This package is for age-period-cohort and extended chain-ladder analysis. It allows for model estimation and inference, visualization, misspecification testing, distribution forecasting and simulation. The package covers binomial, (generalized) log-normal, normal, over-dispersed Poisson and Poisson models. The common factor is a linear age-period-cohort predictor. The package uses the identification method by Kuang et al. (2008) implemented as described by Nielsen (2015) who also discusses the use of the R package apc
which inspired this package.
Version 1.0.2 fixes some bugs introduced by pandas 0.25.0. apc 1.0.2 now requires pandas >=0.24.0. Further, the version refactors some of the unittests and removes deprecated behavior.
Version 1.0.1 fixes some typos and refactors production code.
Version 1.0.0 adds a number of new features.
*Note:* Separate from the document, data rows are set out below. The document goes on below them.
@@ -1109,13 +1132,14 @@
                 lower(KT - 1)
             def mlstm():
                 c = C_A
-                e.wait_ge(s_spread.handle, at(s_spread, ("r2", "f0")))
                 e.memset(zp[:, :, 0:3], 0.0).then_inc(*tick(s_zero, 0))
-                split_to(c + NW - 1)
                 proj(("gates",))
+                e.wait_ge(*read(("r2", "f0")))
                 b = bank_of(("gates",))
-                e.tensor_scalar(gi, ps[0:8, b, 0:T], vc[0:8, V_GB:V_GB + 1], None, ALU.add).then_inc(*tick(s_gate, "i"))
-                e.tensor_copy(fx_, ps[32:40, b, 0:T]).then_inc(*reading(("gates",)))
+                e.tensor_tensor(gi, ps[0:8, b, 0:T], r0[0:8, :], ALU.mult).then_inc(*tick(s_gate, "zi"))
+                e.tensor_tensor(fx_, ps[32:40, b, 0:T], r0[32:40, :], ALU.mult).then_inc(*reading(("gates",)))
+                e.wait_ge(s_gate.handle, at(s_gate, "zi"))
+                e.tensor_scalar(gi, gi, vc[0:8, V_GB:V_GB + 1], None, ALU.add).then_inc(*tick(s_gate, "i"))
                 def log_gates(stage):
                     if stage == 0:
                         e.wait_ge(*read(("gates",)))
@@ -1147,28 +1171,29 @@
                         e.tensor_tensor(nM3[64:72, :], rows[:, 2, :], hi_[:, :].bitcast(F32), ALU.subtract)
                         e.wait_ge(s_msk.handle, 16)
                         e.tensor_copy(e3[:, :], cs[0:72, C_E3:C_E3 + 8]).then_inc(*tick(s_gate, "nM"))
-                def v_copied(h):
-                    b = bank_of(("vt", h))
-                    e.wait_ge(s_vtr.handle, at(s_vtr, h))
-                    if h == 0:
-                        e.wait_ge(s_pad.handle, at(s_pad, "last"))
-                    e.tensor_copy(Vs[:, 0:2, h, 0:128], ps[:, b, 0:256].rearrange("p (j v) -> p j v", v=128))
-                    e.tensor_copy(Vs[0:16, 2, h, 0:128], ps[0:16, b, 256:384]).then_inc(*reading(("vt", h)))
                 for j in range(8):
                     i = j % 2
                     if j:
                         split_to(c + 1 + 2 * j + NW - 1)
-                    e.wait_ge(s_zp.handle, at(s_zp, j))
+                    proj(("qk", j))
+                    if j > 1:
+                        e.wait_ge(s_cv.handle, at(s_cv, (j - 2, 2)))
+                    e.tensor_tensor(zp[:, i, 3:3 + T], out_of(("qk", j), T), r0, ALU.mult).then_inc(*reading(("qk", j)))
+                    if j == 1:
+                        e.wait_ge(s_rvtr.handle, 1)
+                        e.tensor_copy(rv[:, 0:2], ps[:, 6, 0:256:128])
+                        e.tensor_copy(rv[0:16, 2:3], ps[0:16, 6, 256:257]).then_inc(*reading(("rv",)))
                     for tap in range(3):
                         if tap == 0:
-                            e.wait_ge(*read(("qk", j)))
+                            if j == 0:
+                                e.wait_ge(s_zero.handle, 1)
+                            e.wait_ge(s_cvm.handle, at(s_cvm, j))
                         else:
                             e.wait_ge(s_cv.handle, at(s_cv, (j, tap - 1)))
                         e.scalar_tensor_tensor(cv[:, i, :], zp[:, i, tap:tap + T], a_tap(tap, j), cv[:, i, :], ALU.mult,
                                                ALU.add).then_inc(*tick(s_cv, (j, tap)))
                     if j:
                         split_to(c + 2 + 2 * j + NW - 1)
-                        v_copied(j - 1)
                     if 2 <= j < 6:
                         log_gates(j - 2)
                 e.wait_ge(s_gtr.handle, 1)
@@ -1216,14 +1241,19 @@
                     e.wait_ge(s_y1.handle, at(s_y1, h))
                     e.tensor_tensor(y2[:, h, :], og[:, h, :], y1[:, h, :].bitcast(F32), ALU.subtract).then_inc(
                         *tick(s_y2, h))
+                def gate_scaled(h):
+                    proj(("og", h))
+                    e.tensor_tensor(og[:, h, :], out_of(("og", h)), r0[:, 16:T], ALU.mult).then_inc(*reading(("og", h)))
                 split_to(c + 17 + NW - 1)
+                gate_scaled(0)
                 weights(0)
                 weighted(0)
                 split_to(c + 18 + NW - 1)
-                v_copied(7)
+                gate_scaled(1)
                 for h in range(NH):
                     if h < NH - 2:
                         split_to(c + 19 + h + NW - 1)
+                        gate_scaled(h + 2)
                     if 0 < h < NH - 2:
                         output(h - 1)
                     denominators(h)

Among them are
import apc
model = apc.Model()
model.data_from_df(pandas.DataFrame)
model.plot_data_sums()
model.plot_data_heatmaps()
model.plot_data_within()
model.fit(family, predictor)
model.plot_residuals()
model.identify()
model.plot_parameters()
model.fit_table()
apc.r_test(pandas.DataFrame, family_null, predictor)
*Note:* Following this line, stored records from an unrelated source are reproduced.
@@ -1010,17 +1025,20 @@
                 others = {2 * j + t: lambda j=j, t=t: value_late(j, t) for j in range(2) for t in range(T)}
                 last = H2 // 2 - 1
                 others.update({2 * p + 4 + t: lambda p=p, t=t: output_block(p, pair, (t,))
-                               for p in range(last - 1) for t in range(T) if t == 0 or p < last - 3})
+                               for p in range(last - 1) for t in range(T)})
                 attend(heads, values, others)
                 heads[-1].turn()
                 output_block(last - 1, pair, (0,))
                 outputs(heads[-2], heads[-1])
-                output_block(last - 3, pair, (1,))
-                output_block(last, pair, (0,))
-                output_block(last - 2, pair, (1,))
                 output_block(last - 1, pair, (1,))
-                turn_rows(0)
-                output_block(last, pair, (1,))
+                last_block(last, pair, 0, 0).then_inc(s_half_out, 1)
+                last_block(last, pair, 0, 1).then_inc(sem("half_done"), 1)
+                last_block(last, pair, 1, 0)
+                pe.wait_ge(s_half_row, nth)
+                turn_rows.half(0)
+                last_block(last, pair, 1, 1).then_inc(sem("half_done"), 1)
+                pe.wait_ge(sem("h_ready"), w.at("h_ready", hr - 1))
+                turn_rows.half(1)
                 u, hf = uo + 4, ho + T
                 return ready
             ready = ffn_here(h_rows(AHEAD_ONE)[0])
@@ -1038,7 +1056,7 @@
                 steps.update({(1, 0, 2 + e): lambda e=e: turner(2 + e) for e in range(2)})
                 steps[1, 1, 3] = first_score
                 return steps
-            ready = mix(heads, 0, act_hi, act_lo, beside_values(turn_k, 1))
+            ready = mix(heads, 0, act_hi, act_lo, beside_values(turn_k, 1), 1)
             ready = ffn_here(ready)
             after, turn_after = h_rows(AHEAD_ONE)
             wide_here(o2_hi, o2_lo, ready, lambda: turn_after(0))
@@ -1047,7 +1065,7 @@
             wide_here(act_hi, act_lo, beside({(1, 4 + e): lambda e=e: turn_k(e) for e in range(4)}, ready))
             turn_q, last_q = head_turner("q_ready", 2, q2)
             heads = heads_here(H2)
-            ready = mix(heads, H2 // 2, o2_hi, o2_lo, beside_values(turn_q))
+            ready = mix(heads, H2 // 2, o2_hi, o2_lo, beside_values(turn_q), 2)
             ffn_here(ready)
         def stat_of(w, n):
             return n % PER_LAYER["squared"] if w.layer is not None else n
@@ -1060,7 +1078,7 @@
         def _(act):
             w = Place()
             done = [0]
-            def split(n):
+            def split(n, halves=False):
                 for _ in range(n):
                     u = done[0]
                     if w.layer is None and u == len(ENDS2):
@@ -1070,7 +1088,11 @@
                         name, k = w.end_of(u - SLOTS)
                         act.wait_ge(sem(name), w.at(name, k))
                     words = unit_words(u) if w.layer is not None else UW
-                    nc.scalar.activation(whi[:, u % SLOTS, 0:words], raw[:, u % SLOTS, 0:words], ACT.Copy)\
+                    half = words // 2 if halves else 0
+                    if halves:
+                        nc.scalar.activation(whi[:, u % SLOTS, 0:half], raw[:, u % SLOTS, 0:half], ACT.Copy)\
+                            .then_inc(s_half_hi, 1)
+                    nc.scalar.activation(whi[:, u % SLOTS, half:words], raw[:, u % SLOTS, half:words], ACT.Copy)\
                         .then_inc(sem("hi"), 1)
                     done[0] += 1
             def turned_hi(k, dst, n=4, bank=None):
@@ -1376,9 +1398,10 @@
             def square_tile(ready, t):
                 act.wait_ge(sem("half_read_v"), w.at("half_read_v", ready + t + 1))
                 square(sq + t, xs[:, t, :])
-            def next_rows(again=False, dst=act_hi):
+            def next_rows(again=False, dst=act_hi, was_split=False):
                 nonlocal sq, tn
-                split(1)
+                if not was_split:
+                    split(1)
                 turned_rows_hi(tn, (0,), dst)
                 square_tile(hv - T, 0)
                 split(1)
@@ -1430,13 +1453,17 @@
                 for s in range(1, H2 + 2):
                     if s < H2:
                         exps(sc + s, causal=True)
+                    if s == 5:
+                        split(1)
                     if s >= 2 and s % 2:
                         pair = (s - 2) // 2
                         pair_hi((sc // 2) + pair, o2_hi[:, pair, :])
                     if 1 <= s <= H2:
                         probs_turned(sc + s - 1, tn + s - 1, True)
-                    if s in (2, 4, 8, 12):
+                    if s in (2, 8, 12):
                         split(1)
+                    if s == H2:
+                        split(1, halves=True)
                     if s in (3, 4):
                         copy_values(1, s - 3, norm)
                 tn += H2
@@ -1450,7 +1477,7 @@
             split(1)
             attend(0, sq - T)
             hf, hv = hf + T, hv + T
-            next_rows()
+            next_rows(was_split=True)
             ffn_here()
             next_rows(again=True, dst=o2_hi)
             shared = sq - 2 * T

model.sub_model(age_from_to, per_from_to, coh_from_to)
apc.bartlett_test(sub_models)
apc.f_test(model, sub_models)
model.forecast()
model.plot_forecast()
model.simulate(repetitions)
The package includes vignettes that replicate the empirical applications of a number of papers.
The following data are included in the package.
These data are for counts of mesothelioma deaths in the UK in age-period space. They may be modeled with a Poisson model with "APC" or "AC" predictor. The data can be loaded by calling apc.asbestos()
.
Source: Martinez Miranda et al. (2015).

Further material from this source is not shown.